January 5, 2015 / 12:37 PM / in 3 years

Btp in calo con Bund dopo volo seduta venerdì, attesa dati inflazione

MILANO (Reuters) - Si vede una tendenza al rialzo dei rendimenti sul secondario italiano, e in generale sui titoli di Stato della zona euro, dopo i minimi toccati venerdì sulla scia delle dichiaraizoni rilasciate dal governatore Bce Mario Draghi.

“È un tentativo di rialzo dei rendimenti, ma si tratta per lo più di prese di profitto dopo il recente rally”, dice Vincenzo Longo, strategist di Ig.

In un’intervista al quotidiano tedesco Handelsblatt pubblicata venerdì, Draghi ha fatto riferimento alla prospettiva di un ‘quantitative easing’ da parte della Bce sui governativi.
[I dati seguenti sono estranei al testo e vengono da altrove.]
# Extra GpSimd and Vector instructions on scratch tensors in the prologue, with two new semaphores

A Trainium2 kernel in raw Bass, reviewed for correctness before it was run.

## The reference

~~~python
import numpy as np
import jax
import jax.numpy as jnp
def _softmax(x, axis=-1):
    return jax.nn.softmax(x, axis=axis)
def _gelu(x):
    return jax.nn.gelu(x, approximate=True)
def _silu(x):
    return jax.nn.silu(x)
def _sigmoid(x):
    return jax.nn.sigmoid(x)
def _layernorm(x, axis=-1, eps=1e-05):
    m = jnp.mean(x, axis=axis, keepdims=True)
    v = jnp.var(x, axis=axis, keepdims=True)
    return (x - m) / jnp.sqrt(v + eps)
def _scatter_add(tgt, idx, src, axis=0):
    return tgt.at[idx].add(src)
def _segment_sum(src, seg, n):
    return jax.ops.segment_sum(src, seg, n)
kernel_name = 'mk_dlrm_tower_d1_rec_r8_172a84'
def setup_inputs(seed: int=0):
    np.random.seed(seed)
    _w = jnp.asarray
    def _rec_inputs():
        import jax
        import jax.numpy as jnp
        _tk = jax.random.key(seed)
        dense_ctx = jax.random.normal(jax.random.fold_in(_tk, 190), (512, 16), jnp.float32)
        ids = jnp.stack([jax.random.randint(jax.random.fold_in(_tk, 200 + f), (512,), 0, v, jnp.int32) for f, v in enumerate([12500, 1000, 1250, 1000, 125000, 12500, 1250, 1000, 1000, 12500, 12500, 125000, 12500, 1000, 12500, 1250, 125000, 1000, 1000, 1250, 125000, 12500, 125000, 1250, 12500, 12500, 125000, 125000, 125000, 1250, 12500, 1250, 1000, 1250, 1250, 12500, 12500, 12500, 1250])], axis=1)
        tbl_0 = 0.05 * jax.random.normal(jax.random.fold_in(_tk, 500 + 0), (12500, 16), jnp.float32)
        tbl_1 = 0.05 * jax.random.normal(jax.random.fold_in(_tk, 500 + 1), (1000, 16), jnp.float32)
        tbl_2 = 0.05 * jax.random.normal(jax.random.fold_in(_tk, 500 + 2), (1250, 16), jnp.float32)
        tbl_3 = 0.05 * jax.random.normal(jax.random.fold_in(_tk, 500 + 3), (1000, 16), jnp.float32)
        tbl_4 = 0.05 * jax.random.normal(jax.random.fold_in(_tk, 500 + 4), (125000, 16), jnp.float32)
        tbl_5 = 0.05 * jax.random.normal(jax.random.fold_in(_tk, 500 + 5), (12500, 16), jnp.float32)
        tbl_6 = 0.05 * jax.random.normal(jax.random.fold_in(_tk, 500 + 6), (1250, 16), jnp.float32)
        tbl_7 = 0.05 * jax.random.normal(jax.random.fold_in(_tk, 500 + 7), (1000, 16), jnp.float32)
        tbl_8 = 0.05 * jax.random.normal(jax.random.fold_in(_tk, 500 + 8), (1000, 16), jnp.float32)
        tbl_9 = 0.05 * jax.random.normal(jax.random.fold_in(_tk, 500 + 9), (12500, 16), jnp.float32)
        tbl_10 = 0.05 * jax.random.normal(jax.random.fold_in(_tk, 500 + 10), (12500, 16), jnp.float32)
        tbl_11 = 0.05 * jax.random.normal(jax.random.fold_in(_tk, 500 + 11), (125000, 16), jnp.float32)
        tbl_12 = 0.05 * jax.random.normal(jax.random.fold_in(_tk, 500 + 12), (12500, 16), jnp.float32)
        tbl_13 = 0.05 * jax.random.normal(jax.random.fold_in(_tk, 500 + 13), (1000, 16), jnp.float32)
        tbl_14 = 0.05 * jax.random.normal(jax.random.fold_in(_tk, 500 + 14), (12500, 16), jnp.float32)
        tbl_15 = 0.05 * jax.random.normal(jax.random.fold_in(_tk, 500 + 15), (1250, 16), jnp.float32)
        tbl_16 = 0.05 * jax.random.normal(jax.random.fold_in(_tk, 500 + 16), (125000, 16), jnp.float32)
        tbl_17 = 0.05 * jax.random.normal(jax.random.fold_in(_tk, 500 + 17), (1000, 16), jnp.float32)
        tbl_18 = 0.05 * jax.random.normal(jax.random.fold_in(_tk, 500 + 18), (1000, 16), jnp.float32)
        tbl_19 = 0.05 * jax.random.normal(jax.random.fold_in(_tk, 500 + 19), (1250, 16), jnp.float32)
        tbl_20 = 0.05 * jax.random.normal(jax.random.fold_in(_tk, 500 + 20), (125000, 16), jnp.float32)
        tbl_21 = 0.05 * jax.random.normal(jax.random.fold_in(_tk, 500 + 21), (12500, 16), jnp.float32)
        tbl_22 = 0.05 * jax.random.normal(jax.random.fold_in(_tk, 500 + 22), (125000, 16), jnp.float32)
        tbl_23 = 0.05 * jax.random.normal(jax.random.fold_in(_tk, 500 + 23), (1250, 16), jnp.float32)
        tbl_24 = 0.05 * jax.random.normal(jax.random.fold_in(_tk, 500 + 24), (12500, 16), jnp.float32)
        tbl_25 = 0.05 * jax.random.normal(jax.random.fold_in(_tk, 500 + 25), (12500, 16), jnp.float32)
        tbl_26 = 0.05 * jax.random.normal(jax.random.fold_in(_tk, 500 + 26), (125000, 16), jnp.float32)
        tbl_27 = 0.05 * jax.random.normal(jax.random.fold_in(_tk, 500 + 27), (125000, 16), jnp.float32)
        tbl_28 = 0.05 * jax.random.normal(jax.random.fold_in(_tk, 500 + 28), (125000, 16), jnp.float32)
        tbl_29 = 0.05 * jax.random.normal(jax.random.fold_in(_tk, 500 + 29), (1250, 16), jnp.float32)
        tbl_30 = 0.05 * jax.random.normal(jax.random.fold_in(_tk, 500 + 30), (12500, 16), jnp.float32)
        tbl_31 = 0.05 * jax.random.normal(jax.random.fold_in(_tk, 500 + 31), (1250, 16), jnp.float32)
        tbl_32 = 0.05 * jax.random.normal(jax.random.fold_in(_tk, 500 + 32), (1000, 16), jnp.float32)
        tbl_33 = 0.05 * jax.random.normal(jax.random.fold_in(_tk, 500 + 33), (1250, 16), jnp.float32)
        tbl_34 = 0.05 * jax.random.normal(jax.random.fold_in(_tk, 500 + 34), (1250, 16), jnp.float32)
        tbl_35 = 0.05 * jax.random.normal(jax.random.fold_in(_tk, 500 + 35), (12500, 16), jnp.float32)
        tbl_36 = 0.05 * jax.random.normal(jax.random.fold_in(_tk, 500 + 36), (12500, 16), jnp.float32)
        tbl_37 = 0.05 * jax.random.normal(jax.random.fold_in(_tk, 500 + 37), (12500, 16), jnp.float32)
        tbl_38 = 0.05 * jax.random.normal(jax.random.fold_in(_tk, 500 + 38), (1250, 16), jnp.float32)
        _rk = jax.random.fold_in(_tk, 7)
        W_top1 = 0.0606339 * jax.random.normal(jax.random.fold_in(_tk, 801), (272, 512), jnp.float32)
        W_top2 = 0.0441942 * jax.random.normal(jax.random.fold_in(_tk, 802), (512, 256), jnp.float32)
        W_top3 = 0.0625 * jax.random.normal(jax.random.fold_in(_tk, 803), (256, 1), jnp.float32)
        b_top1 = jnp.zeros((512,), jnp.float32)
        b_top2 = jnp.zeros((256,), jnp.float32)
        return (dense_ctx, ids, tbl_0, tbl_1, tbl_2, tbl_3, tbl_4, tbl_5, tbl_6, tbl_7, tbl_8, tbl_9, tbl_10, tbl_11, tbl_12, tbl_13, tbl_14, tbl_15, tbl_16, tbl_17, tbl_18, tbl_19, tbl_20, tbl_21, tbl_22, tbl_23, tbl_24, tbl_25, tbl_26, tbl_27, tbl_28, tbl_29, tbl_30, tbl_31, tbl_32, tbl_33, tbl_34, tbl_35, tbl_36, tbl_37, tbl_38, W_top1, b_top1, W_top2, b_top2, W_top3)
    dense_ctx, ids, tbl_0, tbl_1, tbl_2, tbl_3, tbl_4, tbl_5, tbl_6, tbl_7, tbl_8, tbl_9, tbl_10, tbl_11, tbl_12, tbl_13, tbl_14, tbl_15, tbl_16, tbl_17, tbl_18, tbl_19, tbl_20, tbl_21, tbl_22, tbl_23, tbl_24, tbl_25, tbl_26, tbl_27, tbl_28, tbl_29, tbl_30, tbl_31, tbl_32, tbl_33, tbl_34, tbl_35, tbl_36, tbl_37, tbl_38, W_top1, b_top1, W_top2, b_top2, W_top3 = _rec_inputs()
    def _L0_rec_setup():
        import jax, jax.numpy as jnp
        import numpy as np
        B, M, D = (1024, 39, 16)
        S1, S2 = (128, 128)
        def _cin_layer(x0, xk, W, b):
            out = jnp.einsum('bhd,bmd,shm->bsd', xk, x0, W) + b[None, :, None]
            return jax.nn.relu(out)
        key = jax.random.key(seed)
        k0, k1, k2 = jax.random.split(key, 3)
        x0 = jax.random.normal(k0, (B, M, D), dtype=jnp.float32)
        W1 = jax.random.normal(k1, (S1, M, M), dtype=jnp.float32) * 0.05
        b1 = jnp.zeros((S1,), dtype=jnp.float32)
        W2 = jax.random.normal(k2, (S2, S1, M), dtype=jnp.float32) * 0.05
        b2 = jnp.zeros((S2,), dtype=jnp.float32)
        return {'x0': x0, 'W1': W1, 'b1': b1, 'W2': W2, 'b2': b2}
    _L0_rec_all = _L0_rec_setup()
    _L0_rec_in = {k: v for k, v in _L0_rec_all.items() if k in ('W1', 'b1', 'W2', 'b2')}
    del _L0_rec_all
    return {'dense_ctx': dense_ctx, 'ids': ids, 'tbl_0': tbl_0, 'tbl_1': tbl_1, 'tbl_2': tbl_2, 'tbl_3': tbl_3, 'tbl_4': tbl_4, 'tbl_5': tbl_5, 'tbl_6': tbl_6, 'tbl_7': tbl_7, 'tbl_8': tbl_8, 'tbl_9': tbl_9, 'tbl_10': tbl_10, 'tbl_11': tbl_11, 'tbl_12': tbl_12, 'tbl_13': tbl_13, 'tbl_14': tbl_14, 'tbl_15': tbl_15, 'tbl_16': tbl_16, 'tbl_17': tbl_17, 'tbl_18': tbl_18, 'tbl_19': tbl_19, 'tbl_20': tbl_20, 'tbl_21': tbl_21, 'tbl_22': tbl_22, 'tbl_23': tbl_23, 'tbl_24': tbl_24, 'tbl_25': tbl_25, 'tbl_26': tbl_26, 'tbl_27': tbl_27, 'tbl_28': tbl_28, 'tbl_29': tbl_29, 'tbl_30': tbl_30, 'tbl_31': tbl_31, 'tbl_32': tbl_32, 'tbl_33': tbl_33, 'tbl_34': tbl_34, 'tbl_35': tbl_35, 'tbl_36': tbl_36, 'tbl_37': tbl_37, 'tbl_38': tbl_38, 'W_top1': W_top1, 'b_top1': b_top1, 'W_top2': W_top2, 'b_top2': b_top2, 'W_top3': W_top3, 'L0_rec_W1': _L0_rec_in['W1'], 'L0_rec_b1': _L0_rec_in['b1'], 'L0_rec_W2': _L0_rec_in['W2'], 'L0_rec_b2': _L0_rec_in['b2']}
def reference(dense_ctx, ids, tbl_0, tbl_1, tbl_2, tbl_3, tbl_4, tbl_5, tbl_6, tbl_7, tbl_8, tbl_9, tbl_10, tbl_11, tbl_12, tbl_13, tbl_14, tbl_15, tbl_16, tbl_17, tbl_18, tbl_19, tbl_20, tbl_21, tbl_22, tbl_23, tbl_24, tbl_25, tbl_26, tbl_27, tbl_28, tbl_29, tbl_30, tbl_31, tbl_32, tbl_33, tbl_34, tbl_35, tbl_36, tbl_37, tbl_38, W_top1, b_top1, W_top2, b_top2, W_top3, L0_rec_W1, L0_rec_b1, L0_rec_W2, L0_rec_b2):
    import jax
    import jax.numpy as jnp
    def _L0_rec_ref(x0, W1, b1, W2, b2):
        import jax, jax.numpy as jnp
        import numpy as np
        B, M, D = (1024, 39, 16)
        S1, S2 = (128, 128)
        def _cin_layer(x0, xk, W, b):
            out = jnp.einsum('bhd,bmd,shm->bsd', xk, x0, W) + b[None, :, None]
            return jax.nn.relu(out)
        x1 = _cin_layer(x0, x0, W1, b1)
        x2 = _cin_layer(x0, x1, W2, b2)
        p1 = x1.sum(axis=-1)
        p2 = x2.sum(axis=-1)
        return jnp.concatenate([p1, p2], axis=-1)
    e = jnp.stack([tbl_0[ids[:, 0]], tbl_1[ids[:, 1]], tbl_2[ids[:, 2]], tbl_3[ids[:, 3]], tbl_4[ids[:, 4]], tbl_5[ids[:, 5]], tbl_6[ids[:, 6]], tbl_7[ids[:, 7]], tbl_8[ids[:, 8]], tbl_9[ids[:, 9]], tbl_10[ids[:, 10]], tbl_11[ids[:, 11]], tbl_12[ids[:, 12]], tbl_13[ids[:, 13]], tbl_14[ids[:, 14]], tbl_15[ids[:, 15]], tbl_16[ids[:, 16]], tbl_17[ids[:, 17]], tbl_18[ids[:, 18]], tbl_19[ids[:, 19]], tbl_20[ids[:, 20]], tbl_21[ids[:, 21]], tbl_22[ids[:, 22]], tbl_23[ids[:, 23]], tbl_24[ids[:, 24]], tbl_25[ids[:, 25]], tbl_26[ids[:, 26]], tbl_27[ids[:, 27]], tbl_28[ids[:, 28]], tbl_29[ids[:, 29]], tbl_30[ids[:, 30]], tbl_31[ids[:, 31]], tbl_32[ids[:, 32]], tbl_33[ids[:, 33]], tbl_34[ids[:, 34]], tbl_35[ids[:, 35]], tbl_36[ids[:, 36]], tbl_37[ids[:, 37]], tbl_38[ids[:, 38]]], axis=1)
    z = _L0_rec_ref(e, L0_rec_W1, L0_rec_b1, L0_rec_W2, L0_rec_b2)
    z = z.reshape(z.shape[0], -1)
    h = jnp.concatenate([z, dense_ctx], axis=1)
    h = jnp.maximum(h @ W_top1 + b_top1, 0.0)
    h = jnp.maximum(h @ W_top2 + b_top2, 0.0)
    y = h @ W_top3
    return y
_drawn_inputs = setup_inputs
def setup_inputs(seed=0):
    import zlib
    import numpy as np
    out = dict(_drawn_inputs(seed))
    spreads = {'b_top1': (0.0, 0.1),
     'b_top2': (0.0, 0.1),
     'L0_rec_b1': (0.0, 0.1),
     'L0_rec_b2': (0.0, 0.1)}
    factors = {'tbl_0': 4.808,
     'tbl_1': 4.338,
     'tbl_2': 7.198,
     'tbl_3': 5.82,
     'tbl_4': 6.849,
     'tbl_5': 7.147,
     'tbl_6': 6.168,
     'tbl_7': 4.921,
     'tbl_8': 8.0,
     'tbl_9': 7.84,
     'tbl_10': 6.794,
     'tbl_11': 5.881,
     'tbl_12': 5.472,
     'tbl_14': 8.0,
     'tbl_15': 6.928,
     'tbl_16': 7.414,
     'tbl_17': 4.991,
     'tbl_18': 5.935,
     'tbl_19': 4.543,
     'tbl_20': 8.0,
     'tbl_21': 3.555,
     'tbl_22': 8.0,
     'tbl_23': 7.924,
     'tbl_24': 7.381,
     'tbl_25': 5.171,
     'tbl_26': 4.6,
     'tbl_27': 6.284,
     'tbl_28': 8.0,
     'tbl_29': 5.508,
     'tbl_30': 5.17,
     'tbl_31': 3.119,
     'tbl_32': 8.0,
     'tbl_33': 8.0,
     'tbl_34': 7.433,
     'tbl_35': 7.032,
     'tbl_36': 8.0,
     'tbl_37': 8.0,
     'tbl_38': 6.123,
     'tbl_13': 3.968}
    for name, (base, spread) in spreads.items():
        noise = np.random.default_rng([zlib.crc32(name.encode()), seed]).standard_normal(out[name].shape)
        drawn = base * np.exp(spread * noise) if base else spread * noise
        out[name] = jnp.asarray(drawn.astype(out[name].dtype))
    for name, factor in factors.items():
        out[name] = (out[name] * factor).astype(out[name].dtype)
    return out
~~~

Questo ha dato slancio alla prima seduta dell’anno, che ha visto i future sui decennali di riferimento italiano e tedesco toccare i massimi di contratto rispettivamente a 137,00 e 156,57 e i rendimenti dei titoli toccare minimi record.

“Sul mercato regna adesso l’attesa del meeting della Bce in agenda il 22 gennaio, ci si aspetta un annuncio dell’estensione del ‘quantitative easing’. Con particolare attenzione si guarderà anche ai dati sull’inflaizone tedesca in dicembre, che verranno pubblicati oggi, e a quelli sull’inflazione della zona euro, in calendario mercoledì”, dice ancora Longo.

Lo strategist ricorda che Draghi, nell’intervista all’Handelsblatt, ha osservato come i rischi di deflazione, pur restando relativamente limitati, siano tuttavia aumentati negli ultimi sei mesi. Stando ai dati già pubblicati provenienti da diversi Lander tedeschi, l’inflazione in Germania ha registrato un ulteriore rallentamento in dicembre. Questo non fa che accrescere le pressioni sulla Bce affinché annunci nuove misure non convenzionali al meeting del 22.

Per quanto riguarda le cifre relative all’inflazione della zona euro in dicembre attese per mercoledì, le previsioni sarebbero per un altro rallentamento in termini tendenziali, con attese di un -0,1%. “Ma è chiaro che un dato inferiore alle attese proveniente oggi dalla Germania potrebbe determinare un rafforzamento delle attese di un’inflazione debole della zona euro, quindi della aspettative di ‘QE’ e di conseguenza un rialzo dei titoli di Stato”, dice ancora Longo.

Venerdì il decennale italiano aveva aggiornato i minimi storici a 1,756% e il Bobl aveva visto per la prima volta un rendimento negativo, fino a 0,007%.